Effect of microstructure on functional force and air explosion performance of CL-20-based aluminum-containing explosive

Abstract

A solvent–non-solvent approach was used to create a CL-20-based aluminum-containing explosive with a composite structure. The SEM results demonstrate that the aluminum powder is equally embedded on the surface of the CL-20 crystal in the CL-20/Al explosive with a composite structure but the aluminum powder in the mechanically mixed CL-20/Al explosive is agglomerated and spread unevenly. The maximum expansion velocity of the composite structure CL-20/Al explosive was 17.74% higher than that of the mechanically mixed explosive in the cylinder test, and the acceleration ability of the CL-20/Al explosive with a composite structure to the cylinder wall is superior to that of the mechanically mixed explosive.

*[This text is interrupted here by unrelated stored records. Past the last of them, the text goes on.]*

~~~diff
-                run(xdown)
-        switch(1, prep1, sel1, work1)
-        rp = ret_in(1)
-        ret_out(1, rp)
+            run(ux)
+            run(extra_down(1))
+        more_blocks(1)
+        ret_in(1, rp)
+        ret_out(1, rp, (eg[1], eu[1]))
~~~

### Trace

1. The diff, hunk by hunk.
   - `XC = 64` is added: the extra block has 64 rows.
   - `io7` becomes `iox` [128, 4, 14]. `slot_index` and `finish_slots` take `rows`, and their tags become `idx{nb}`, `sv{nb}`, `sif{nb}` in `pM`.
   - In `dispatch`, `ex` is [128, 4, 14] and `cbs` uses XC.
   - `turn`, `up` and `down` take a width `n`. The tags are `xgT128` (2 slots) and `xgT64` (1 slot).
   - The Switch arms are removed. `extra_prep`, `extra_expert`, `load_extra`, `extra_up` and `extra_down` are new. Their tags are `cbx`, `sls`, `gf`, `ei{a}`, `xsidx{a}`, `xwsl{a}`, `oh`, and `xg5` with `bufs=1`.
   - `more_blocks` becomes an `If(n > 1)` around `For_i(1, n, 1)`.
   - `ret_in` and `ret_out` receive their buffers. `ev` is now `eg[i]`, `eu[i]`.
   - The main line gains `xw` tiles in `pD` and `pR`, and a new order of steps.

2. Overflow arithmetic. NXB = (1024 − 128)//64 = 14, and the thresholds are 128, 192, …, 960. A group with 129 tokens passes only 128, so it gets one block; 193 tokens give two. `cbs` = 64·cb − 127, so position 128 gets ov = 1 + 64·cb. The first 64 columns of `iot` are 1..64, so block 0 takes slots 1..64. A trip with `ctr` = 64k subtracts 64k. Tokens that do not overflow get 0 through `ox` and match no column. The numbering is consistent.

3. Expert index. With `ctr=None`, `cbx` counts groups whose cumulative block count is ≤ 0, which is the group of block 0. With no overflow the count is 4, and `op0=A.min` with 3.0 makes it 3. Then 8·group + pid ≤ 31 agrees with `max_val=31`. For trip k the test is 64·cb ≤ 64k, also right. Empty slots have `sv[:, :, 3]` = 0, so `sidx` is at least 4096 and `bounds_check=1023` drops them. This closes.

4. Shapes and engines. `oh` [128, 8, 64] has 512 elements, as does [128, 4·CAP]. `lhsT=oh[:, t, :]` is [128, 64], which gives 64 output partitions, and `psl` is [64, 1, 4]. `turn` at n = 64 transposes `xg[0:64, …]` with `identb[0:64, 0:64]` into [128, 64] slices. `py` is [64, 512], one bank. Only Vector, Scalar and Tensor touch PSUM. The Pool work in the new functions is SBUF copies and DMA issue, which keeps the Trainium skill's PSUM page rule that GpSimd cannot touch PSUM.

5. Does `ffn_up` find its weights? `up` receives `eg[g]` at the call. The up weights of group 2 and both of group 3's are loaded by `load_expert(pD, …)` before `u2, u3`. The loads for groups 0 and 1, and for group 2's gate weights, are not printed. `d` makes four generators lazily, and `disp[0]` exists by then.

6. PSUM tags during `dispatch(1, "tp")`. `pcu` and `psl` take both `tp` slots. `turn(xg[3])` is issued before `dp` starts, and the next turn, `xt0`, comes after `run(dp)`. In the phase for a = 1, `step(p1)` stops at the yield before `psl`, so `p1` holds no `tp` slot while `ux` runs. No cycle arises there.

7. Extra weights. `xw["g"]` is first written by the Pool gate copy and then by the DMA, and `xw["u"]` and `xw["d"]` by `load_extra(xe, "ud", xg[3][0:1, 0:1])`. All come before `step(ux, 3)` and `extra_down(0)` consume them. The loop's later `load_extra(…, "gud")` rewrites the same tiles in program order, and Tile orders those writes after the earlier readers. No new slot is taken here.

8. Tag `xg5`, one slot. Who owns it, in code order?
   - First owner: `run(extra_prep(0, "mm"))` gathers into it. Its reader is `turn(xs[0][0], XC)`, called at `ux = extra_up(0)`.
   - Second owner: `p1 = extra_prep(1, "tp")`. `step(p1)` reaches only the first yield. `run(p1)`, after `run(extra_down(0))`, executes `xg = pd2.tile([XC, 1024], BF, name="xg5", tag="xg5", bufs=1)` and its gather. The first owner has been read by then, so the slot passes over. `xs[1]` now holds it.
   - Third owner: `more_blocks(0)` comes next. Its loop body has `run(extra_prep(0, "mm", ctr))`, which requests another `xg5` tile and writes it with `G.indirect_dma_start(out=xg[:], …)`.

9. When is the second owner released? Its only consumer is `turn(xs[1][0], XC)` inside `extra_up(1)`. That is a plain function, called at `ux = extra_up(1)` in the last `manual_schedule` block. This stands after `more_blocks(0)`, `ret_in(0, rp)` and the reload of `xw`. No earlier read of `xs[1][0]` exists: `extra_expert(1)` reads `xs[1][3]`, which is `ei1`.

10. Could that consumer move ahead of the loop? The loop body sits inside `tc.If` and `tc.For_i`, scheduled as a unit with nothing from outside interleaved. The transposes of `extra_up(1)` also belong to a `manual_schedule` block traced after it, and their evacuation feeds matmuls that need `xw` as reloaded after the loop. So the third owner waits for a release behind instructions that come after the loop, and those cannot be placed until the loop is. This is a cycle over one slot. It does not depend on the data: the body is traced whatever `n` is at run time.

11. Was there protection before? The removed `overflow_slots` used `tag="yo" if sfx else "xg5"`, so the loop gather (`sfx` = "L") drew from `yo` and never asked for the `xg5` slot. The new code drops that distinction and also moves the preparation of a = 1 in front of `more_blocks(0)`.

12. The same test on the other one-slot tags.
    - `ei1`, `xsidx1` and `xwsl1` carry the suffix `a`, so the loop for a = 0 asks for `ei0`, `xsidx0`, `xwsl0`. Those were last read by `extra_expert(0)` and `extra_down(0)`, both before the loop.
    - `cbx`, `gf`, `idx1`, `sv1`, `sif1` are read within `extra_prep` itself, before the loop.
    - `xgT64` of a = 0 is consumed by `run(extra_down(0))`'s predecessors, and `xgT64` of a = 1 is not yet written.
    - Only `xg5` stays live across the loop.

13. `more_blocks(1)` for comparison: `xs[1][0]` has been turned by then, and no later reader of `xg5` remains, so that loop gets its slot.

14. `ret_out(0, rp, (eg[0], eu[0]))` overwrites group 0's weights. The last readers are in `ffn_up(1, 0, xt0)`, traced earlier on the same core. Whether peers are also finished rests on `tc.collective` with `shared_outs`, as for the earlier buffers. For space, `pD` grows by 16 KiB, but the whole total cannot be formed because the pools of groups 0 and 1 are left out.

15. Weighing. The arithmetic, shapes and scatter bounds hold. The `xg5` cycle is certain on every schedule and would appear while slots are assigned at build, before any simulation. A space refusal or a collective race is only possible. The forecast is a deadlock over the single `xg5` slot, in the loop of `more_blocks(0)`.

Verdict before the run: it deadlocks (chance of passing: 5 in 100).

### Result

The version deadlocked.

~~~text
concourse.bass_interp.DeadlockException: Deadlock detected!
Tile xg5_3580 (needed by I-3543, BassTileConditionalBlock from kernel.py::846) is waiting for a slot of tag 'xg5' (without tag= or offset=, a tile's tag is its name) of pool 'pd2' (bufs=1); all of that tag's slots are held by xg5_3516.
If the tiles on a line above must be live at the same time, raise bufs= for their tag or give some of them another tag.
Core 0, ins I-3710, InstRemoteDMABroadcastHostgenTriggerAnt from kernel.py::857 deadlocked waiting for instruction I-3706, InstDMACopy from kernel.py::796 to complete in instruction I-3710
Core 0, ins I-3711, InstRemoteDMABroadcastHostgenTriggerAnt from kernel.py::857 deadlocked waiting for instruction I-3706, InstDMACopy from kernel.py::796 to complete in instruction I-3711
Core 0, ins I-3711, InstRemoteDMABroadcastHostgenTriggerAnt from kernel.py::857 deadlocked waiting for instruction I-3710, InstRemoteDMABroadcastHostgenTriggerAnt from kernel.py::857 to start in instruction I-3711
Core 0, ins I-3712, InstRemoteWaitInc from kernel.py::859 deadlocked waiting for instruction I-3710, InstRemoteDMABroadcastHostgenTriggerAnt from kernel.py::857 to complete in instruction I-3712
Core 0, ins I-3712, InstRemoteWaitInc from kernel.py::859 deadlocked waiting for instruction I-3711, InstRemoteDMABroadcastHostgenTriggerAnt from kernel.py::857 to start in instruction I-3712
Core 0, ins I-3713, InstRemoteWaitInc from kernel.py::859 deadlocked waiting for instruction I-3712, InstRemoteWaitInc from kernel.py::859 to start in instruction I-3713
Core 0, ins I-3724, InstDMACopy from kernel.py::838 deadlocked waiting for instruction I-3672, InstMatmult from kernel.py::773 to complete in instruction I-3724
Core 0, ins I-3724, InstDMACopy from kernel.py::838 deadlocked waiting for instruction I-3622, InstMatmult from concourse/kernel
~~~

In the air explosion test, the shock wave overpressure and impulse of the CL-20/Al explosive with a composite structure are superior to those of the mechanically mixed explosive, but as the distance increases, the gap between the two explosives gradually narrows until it is flat. The results of interfacial particle velocity show that the length of the reaction zone and duration of CL-20/Al explosives with composite structures are longer than those of mechanically mixed structures, and the interfacial particle velocity of CL-20/Al explosives with composite structures is higher than that of mechanically mixed structures.